Zero-Mode Waveguides: Subwavelength optical apertures for single molecule studies at high molecular concentrations

The study of the individual components of biological systems requires high spatial and temporal resolution at physiologically-relevant concentrations. Although many optical techniques have enabled the study of single biomolecules, these techniques are inherently restricted by the diffraction limit. This in turn limits the available range of molecular concentrations that can be studied at the single molecule level to the nano or picomolar regimes. Thus, alternative techniques for the confinement of excitation volumes to sub- diffraction limit dimensions have been eagerly sought. We have approached this problem through the use of nanostructured substrates. Zero-mode waveguides (ZMWs), sub-wavelength optical apertures fabricated in a thin aluminum film, are devices which confine optical excitation to atto- or zeptoliter volumes. Such confinement allows the study of diffusion processes at micro- to millimolar concentrations, which are physiologically relevant in biological systems. In this presentation, applications of such devices to the study of biomembranes will be discussed. In combination with fluorescence correlation spectroscopy, the diffusive behavior of individual lipids, receptors and membrane bound proteins is characterized within ZMWs.
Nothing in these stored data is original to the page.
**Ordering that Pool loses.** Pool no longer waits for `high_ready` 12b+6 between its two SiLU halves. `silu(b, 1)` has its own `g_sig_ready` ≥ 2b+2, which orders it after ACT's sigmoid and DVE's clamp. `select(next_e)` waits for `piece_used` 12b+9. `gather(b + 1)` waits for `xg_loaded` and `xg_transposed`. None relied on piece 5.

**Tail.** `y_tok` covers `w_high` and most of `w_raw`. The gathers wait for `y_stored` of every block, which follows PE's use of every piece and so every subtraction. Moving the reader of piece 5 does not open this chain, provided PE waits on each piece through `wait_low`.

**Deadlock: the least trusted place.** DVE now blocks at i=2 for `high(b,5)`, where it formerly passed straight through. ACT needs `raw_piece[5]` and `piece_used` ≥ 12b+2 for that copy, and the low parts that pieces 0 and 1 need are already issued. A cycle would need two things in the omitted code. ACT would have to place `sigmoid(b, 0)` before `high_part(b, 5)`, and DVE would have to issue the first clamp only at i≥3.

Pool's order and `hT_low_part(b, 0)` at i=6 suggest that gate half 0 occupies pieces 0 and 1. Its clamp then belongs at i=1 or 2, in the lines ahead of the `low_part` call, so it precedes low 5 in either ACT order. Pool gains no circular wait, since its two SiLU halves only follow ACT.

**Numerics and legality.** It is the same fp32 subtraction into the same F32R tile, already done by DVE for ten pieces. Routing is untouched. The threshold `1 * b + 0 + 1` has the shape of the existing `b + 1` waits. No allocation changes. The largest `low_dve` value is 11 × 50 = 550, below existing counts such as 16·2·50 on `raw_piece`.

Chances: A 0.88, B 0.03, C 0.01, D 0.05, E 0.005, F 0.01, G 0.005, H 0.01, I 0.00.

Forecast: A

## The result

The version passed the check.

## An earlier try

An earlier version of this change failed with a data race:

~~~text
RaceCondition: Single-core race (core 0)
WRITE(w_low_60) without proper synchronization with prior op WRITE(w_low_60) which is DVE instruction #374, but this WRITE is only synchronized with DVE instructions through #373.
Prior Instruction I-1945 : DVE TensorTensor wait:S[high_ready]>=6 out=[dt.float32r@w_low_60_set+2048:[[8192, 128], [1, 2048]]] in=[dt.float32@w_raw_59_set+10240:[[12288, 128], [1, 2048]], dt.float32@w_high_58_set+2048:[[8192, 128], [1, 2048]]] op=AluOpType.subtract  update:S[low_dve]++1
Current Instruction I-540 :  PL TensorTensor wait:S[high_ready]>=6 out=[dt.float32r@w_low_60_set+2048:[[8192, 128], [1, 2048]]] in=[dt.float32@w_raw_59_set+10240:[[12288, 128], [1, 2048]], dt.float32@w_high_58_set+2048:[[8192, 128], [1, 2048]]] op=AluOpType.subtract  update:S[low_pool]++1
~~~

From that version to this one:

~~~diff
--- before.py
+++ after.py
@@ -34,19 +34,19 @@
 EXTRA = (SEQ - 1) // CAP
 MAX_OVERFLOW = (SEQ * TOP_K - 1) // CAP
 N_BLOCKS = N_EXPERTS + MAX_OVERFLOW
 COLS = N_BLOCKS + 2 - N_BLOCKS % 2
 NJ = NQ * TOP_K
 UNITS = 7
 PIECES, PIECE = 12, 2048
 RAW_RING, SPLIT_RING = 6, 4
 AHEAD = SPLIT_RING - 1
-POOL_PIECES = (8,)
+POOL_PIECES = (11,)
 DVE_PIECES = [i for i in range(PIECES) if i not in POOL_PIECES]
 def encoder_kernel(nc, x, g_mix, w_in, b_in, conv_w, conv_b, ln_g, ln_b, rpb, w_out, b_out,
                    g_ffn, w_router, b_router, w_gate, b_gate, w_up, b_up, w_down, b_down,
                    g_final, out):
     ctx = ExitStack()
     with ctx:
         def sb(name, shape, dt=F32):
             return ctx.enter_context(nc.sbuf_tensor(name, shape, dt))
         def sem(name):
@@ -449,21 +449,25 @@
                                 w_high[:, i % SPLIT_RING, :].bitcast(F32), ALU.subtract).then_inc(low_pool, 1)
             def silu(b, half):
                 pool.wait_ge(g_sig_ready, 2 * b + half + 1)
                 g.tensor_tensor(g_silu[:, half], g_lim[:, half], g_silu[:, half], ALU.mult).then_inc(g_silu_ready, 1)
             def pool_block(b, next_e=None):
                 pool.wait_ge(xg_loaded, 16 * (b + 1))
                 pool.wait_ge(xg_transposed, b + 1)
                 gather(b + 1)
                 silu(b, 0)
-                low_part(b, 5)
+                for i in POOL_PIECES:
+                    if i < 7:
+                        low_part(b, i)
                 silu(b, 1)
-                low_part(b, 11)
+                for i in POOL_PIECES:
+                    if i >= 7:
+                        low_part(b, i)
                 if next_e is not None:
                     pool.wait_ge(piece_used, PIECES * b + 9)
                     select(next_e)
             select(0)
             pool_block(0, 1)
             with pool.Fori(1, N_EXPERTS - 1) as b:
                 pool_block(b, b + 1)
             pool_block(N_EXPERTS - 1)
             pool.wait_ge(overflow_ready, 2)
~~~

The nanoapertures were also applied to the study of various cellular membrane components, demonstrating the possibility of using such excitation volume confinement in the study of membrane components in live, environmentally responsive cells. It is proposed that ZMWs will be useful devices in the study of biomolecular processes where the diffusion and association of individual molecules needs to be monitored. Furthermore, they could aid in the development of optical biosensors where single molecule resolution is warranted.